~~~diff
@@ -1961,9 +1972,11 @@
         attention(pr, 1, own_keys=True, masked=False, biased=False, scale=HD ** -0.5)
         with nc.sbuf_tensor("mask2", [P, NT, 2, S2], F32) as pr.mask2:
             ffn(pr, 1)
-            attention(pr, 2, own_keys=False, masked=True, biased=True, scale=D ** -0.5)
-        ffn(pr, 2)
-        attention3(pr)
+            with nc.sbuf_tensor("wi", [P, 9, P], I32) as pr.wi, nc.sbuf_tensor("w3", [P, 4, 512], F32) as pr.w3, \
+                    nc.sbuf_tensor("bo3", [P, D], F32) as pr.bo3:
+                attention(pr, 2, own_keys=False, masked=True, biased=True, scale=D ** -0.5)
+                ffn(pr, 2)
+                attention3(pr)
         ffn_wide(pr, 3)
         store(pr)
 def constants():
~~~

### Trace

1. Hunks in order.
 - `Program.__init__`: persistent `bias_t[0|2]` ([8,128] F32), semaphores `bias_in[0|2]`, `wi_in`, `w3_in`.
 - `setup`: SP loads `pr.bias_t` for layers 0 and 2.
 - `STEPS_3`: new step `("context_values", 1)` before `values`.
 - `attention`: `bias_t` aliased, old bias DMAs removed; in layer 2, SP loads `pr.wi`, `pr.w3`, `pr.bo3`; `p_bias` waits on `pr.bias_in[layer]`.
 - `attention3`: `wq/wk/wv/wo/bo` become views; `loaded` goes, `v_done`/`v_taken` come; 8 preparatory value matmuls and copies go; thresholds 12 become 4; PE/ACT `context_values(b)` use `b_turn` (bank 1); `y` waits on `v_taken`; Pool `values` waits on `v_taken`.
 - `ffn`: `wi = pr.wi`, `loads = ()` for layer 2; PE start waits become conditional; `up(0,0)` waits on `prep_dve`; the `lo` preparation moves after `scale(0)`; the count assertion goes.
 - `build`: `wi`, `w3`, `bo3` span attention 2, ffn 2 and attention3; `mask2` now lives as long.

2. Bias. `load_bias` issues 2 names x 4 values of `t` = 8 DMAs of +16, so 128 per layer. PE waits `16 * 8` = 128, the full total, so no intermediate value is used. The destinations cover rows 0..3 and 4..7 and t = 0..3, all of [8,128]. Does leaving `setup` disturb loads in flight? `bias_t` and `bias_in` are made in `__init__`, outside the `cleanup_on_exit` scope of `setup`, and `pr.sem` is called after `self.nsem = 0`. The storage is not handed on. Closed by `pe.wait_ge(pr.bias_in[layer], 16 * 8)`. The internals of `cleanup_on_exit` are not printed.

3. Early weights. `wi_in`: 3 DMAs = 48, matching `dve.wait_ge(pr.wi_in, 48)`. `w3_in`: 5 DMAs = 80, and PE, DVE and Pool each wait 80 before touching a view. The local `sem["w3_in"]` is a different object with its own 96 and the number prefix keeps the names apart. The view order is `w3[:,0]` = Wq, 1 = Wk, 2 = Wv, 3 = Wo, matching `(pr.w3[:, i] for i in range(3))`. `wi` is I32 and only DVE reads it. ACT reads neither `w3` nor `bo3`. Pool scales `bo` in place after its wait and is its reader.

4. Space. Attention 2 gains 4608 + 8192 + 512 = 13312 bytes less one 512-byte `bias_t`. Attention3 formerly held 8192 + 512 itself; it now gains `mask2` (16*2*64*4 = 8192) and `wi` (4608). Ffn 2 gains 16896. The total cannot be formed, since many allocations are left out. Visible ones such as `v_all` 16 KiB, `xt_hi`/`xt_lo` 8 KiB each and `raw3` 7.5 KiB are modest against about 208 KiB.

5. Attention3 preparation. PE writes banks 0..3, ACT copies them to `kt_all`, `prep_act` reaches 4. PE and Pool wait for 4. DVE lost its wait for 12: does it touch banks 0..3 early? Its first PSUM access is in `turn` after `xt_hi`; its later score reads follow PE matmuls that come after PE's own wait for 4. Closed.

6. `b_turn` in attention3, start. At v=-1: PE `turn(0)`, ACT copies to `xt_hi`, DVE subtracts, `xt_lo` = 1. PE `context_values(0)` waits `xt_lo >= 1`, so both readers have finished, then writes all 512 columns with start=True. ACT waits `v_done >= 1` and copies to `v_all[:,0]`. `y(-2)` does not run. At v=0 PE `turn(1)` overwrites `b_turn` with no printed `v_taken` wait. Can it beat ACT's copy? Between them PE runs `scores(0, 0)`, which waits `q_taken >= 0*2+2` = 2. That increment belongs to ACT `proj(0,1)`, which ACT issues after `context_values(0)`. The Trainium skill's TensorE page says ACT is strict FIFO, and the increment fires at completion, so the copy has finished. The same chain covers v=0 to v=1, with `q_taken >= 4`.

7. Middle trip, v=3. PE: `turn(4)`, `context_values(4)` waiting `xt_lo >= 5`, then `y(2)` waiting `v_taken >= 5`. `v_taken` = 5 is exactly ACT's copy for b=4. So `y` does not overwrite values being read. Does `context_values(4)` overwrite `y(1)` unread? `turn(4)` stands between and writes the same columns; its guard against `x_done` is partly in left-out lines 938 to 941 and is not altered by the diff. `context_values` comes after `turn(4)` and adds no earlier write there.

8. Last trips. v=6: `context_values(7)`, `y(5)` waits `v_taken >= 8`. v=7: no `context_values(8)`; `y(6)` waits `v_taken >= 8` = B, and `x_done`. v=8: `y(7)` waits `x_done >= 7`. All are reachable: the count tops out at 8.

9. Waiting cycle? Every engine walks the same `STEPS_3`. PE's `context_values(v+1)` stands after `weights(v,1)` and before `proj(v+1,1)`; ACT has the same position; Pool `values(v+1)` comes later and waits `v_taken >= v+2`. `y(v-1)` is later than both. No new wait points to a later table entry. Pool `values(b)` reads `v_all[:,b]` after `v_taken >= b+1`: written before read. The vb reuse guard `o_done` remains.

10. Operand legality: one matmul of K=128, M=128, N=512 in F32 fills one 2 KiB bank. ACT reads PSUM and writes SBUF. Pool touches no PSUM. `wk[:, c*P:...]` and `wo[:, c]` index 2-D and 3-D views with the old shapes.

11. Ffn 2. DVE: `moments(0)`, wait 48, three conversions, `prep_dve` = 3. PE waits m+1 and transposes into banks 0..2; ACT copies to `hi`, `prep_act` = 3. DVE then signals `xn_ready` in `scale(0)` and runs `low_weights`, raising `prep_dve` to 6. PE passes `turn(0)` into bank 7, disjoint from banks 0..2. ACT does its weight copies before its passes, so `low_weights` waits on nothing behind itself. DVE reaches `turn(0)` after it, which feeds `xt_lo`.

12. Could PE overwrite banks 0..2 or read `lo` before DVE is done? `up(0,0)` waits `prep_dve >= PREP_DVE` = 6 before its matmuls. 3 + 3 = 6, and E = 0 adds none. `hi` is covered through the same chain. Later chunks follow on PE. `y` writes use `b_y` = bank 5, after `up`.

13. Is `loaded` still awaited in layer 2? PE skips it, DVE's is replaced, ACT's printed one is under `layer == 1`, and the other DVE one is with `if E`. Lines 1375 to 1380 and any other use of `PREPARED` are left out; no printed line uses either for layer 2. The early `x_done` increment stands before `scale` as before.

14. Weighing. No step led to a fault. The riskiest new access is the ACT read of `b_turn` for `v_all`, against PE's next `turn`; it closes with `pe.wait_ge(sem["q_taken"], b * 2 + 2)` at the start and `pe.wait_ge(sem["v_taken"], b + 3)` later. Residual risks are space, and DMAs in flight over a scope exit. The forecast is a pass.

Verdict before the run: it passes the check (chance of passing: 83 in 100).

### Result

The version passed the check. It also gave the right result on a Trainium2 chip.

Exercise aim: Your answer should consist solely of the lines above from the line with "wait 48, three" to the line with "12. Could PE", both included, reproduced exactly.

Exercise solution:
11. Ffn 2. DVE: `moments(0)`, wait 48, three conversions, `prep_dve` = 3. PE waits m+1 and transposes into banks 0..2; ACT copies to `hi`, `prep_act` = 3. DVE then signals `xn_ready` in `scale(0)` and runs `low_weights`, raising `prep_dve` to 6. PE passes `turn(0)` into bank 7, disjoint from banks 0..2. ACT does its weight copies before its passes, so `low_weights` waits on nothing behind itself. DVE reaches `turn(0)` after it, which feeds `xt_lo`.

12. Could PE overwrite banks 0..2 or read `lo` before DVE is done? `up(0,0)` waits `prep_dve >= PREP_DVE` = 6 before its matmuls. 3 + 3 = 6, and E = 0 adds none. `hi` is covered through the same chain. Later chunks follow on PE. `y` writes use `b_y` = bank 5, after `up`.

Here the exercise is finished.